◆ Instructions for the task: Word for word, print all of the entries below.

◆ Recorded information:

*** Begin section ***

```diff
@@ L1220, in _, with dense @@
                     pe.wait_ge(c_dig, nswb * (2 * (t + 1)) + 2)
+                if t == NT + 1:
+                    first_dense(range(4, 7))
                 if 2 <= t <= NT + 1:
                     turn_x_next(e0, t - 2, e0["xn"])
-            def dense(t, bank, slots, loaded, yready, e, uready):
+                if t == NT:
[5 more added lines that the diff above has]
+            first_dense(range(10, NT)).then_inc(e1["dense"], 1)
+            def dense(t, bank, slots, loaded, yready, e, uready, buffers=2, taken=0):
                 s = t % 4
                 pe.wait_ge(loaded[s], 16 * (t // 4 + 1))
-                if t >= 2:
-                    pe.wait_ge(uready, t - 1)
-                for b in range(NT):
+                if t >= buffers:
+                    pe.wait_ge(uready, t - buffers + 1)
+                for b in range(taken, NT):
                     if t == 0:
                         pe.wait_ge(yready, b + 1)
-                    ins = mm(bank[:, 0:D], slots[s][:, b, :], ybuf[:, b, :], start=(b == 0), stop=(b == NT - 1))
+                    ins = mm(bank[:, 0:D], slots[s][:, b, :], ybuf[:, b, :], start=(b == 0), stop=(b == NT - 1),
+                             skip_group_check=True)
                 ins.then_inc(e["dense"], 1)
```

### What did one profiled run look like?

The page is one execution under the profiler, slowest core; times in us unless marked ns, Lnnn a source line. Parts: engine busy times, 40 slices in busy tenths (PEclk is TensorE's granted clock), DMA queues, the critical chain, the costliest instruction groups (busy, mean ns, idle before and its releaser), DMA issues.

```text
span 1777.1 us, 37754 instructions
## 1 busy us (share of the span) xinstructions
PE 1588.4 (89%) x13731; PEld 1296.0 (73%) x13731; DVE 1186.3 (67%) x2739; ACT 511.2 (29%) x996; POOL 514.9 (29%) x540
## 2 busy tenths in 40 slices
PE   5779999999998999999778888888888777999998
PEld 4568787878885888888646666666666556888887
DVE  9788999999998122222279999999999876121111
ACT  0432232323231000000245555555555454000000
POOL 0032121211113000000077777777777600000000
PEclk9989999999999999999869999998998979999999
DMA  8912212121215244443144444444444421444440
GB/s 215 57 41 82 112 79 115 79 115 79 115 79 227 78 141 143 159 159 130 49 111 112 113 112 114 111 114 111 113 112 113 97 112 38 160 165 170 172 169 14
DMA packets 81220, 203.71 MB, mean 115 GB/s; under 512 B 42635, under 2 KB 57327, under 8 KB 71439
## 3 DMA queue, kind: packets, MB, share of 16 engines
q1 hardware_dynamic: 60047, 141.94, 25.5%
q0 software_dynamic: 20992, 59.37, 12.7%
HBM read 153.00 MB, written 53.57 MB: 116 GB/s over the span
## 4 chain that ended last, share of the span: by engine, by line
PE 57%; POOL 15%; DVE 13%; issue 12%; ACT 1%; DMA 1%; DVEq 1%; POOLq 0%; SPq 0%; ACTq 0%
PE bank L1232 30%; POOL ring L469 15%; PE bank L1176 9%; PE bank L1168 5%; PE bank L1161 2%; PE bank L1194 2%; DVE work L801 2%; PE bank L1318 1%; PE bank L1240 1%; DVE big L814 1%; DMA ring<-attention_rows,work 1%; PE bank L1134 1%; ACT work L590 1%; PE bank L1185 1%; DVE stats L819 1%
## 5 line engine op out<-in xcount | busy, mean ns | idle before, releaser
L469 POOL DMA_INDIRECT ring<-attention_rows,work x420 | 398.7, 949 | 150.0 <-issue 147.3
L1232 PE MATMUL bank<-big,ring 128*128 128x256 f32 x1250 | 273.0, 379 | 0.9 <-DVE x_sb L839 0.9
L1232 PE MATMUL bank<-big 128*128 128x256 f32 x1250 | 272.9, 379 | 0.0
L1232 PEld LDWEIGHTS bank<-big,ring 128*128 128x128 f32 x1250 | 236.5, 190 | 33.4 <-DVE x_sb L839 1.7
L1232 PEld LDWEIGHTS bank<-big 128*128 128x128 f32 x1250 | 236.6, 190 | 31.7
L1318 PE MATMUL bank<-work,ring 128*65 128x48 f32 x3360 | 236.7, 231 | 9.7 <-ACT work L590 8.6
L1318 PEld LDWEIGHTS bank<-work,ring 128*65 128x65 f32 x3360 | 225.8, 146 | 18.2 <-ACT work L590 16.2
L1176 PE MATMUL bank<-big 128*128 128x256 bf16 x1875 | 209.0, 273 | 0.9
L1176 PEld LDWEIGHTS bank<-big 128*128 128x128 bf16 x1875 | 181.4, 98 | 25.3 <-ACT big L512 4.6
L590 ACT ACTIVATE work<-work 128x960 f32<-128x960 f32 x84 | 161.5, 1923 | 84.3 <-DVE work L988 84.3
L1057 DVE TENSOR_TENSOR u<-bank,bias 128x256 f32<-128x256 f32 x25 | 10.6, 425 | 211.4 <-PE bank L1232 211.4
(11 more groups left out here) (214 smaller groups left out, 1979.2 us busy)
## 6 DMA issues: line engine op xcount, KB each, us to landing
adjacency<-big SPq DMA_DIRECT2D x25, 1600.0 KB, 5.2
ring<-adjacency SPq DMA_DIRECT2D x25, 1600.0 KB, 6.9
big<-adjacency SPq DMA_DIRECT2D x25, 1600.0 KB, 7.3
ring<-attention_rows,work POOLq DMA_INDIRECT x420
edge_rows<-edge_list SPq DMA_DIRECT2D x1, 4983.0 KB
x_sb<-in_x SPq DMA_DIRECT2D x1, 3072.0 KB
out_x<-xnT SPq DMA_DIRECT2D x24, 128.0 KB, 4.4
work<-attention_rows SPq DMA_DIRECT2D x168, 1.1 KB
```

*** End section ***

◆ Result:
```diff
@@ L1220, in _, with dense @@
                     pe.wait_ge(c_dig, nswb * (2 * (t + 1)) + 2)
+                if t == NT + 1:
+                    first_dense(range(4, 7))
                 if 2 <= t <= NT + 1:
                     turn_x_next(e0, t - 2, e0["xn"])
-            def dense(t, bank, slots, loaded, yready, e, uready):
+                if t == NT:
[5 more added lines that the diff above has]
+            first_dense(range(10, NT)).then_inc(e1["dense"], 1)
+            def dense(t, bank, slots, loaded, yready, e, uready, buffers=2, taken=0):
                 s = t % 4
                 pe.wait_ge(loaded[s], 16 * (t // 4 + 1))
-                if t >= 2:
-                    pe.wait_ge(uready, t - 1)
-                for b in range(NT):
+                if t >= buffers:
+                    pe.wait_ge(uready, t - buffers + 1)
+                for b in range(taken, NT):
                     if t == 0:
                         pe.wait_ge(yready, b + 1)
-                    ins = mm(bank[:, 0:D], slots[s][:, b, :], ybuf[:, b, :], start=(b == 0), stop=(b == NT - 1))
+                    ins = mm(bank[:, 0:D], slots[s][:, b, :], ybuf[:, b, :], start=(b == 0), stop=(b == NT - 1),
+                             skip_group_check=True)
                 ins.then_inc(e["dense"], 1)
```

### What did one profiled run look like?

The page is one execution under the profiler, slowest core; times in us unless marked ns, Lnnn a source line. Parts: engine busy times, 40 slices in busy tenths (PEclk is TensorE's granted clock), DMA queues, the critical chain, the costliest instruction groups (busy, mean ns, idle before and its releaser), DMA issues.

```text
span 1777.1 us, 37754 instructions
## 1 busy us (share of the span) xinstructions
PE 1588.4 (89%) x13731; PEld 1296.0 (73%) x13731; DVE 1186.3 (67%) x2739; ACT 511.2 (29%) x996; POOL 514.9 (29%) x540
## 2 busy tenths in 40 slices
PE   5779999999998999999778888888888777999998
PEld 4568787878885888888646666666666556888887
DVE  9788999999998122222279999999999876121111
ACT  0432232323231000000245555555555454000000
POOL 0032121211113000000077777777777600000000
PEclk9989999999999999999869999998998979999999
DMA  8912212121215244443144444444444421444440
GB/s 215 57 41 82 112 79 115 79 115 79 115 79 227 78 141 143 159 159 130 49 111 112 113 112 114 111 114 111 113 112 113 97 112 38 160 165 170 172 169 14
DMA packets 81220, 203.71 MB, mean 115 GB/s; under 512 B 42635, under 2 KB 57327, under 8 KB 71439
## 3 DMA queue, kind: packets, MB, share of 16 engines
q1 hardware_dynamic: 60047, 141.94, 25.5%
q0 software_dynamic: 20992, 59.37, 12.7%
HBM read 153.00 MB, written 53.57 MB: 116 GB/s over the span
## 4 chain that ended last, share of the span: by engine, by line
PE 57%; POOL 15%; DVE 13%; issue 12%; ACT 1%; DMA 1%; DVEq 1%; POOLq 0%; SPq 0%; ACTq 0%
PE bank L1232 30%; POOL ring L469 15%; PE bank L1176 9%; PE bank L1168 5%; PE bank L1161 2%; PE bank L1194 2%; DVE work L801 2%; PE bank L1318 1%; PE bank L1240 1%; DVE big L814 1%; DMA ring<-attention_rows,work 1%; PE bank L1134 1%; ACT work L590 1%; PE bank L1185 1%; DVE stats L819 1%
## 5 line engine op out<-in xcount | busy, mean ns | idle before, releaser
L469 POOL DMA_INDIRECT ring<-attention_rows,work x420 | 398.7, 949 | 150.0 <-issue 147.3
L1232 PE MATMUL bank<-big,ring 128*128 128x256 f32 x1250 | 273.0, 379 | 0.9 <-DVE x_sb L839 0.9
L1232 PE MATMUL bank<-big 128*128 128x256 f32 x1250 | 272.9, 379 | 0.0
L1232 PEld LDWEIGHTS bank<-big,ring 128*128 128x128 f32 x1250 | 236.5, 190 | 33.4 <-DVE x_sb L839 1.7
L1232 PEld LDWEIGHTS bank<-big 128*128 128x128 f32 x1250 | 236.6, 190 | 31.7
L1318 PE MATMUL bank<-work,ring 128*65 128x48 f32 x3360 | 236.7, 231 | 9.7 <-ACT work L590 8.6
L1318 PEld LDWEIGHTS bank<-work,ring 128*65 128x65 f32 x3360 | 225.8, 146 | 18.2 <-ACT work L590 16.2
L1176 PE MATMUL bank<-big 128*128 128x256 bf16 x1875 | 209.0, 273 | 0.9
L1176 PEld LDWEIGHTS bank<-big 128*128 128x128 bf16 x1875 | 181.4, 98 | 25.3 <-ACT big L512 4.6
L590 ACT ACTIVATE work<-work 128x960 f32<-128x960 f32 x84 | 161.5, 1923 | 84.3 <-DVE work L988 84.3
L1057 DVE TENSOR_TENSOR u<-bank,bias 128x256 f32<-128x256 f32 x25 | 10.6, 425 | 211.4 <-PE bank L1232 211.4
(11 more groups left out here) (214 smaller groups left out, 1979.2 us busy)
## 6 DMA issues: line engine op xcount, KB each, us to landing
adjacency<-big SPq DMA_DIRECT2D x25, 1600.0 KB, 5.2
ring<-adjacency SPq DMA_DIRECT2D x25, 1600.0 KB, 6.9
big<-adjacency SPq DMA_DIRECT2D x25, 1600.0 KB, 7.3
ring<-attention_rows,work POOLq DMA_INDIRECT x420
edge_rows<-edge_list SPq DMA_DIRECT2D x1, 4983.0 KB
x_sb<-in_x SPq DMA_DIRECT2D x1, 3072.0 KB
out_x<-xnT SPq DMA_DIRECT2D x24, 128.0 KB, 4.4
work<-attention_rows SPq DMA_DIRECT2D x168, 1.1 KB
```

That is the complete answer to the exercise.